■ **ACTIVITY**
Which lines in the records below contain the word "after"? Report each of them.

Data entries
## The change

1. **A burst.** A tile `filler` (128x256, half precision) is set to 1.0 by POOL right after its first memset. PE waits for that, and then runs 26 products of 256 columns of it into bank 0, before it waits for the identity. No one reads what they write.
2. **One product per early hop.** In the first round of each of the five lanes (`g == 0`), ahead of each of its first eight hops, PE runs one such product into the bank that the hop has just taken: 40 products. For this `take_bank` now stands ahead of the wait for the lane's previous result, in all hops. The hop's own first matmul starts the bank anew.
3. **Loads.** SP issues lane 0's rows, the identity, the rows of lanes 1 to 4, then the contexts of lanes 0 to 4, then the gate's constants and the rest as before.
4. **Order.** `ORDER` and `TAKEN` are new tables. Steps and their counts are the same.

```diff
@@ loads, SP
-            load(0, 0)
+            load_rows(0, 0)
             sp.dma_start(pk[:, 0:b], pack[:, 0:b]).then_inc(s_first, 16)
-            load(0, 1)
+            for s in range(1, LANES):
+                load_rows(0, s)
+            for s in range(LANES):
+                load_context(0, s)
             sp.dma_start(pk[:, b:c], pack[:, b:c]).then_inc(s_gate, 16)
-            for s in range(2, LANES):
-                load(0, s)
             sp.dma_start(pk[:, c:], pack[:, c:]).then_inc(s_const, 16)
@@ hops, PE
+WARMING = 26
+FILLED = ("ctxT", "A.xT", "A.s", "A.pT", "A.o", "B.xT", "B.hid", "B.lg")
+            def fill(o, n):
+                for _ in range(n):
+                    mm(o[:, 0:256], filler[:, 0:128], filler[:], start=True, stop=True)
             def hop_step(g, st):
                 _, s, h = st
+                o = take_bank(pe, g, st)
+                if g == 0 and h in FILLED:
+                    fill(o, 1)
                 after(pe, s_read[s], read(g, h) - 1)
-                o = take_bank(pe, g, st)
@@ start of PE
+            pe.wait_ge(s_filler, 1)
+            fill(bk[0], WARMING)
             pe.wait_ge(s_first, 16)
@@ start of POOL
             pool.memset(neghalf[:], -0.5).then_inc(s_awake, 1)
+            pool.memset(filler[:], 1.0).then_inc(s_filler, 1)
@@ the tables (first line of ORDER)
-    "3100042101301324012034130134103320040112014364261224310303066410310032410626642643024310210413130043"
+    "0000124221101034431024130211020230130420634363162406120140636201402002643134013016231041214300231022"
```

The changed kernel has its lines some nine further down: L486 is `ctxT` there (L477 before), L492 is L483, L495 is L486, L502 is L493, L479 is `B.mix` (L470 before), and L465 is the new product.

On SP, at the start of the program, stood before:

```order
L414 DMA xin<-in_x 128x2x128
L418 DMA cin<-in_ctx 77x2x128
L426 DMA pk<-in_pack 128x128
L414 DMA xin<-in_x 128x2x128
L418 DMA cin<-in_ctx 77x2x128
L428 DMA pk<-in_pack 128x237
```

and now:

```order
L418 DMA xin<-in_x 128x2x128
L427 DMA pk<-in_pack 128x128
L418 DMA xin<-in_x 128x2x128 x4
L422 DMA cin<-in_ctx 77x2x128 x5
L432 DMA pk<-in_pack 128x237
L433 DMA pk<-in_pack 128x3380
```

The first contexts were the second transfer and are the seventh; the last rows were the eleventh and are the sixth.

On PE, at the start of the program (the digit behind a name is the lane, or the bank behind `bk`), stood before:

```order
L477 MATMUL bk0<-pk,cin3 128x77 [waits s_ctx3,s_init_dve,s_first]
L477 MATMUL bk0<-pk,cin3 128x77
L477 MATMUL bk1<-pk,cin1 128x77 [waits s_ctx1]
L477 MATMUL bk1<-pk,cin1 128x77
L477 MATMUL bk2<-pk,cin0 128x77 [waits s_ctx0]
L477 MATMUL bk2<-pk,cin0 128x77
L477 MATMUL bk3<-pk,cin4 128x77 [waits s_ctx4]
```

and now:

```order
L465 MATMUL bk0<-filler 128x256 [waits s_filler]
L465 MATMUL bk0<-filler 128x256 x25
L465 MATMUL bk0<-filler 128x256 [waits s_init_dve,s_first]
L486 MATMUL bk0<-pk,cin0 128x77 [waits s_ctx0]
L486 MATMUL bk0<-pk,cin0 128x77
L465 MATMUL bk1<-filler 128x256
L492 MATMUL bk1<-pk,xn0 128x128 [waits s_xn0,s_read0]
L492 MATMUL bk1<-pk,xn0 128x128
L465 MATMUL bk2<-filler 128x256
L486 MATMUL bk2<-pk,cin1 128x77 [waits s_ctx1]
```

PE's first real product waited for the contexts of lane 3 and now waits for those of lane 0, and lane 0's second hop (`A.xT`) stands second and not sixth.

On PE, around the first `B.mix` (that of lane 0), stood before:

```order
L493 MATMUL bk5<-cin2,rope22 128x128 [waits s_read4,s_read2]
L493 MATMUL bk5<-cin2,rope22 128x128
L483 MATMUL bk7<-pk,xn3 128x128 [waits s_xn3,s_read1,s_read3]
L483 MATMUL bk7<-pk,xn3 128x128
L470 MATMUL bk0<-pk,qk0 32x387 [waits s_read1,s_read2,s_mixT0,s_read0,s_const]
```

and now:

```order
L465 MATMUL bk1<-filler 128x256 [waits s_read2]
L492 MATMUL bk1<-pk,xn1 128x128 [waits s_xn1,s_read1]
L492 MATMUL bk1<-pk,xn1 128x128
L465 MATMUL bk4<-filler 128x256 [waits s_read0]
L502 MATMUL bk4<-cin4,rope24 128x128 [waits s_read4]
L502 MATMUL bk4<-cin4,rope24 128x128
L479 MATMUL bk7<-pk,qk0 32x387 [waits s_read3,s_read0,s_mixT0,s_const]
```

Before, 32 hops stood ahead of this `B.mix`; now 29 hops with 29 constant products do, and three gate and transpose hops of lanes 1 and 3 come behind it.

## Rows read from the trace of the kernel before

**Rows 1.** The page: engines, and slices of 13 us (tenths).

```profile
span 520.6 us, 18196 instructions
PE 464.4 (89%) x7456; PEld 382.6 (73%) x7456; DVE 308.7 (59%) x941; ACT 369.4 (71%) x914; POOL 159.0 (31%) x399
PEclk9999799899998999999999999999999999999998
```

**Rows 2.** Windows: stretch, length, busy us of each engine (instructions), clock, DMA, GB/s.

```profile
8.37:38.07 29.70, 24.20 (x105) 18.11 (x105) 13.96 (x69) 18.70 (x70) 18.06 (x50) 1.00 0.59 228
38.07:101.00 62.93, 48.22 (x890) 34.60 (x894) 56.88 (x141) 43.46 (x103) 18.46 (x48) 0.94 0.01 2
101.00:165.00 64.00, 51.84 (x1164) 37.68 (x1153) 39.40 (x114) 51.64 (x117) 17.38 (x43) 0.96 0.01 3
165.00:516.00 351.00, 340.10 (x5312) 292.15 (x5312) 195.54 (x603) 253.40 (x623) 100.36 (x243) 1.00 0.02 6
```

--

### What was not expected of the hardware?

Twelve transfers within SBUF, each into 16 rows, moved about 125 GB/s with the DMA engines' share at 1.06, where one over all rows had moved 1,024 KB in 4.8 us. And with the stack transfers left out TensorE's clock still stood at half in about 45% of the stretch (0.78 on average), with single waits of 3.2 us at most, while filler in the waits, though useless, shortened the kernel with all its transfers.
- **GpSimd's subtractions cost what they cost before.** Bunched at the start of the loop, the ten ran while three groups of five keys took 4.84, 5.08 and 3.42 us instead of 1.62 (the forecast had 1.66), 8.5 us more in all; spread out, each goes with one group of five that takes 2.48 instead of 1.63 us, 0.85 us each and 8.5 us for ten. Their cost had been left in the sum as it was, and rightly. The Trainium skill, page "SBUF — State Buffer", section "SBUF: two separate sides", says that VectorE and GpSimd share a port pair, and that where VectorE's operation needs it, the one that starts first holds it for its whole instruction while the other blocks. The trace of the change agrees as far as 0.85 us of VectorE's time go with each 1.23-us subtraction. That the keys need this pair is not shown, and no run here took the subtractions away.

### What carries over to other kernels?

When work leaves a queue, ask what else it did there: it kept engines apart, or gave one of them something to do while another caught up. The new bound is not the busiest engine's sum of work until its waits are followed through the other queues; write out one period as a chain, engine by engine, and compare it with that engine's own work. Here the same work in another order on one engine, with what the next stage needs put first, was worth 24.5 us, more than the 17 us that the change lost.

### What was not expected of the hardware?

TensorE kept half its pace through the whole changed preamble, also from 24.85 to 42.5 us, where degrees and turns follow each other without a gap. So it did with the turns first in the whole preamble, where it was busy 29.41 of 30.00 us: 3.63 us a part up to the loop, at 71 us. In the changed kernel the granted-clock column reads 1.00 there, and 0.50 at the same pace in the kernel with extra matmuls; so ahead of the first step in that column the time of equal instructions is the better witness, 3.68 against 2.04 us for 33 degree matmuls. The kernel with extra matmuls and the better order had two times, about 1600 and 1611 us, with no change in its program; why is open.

■ **EXPECTED OUTPUT**
1. **A burst.** A tile `filler` (128x256, half precision) is set to 1.0 by POOL right after its first memset. PE waits for that, and then runs 26 products of 256 columns of it into bank 0, before it waits for the identity. No one reads what they write.
                 after(pe, s_read[s], read(g, h) - 1)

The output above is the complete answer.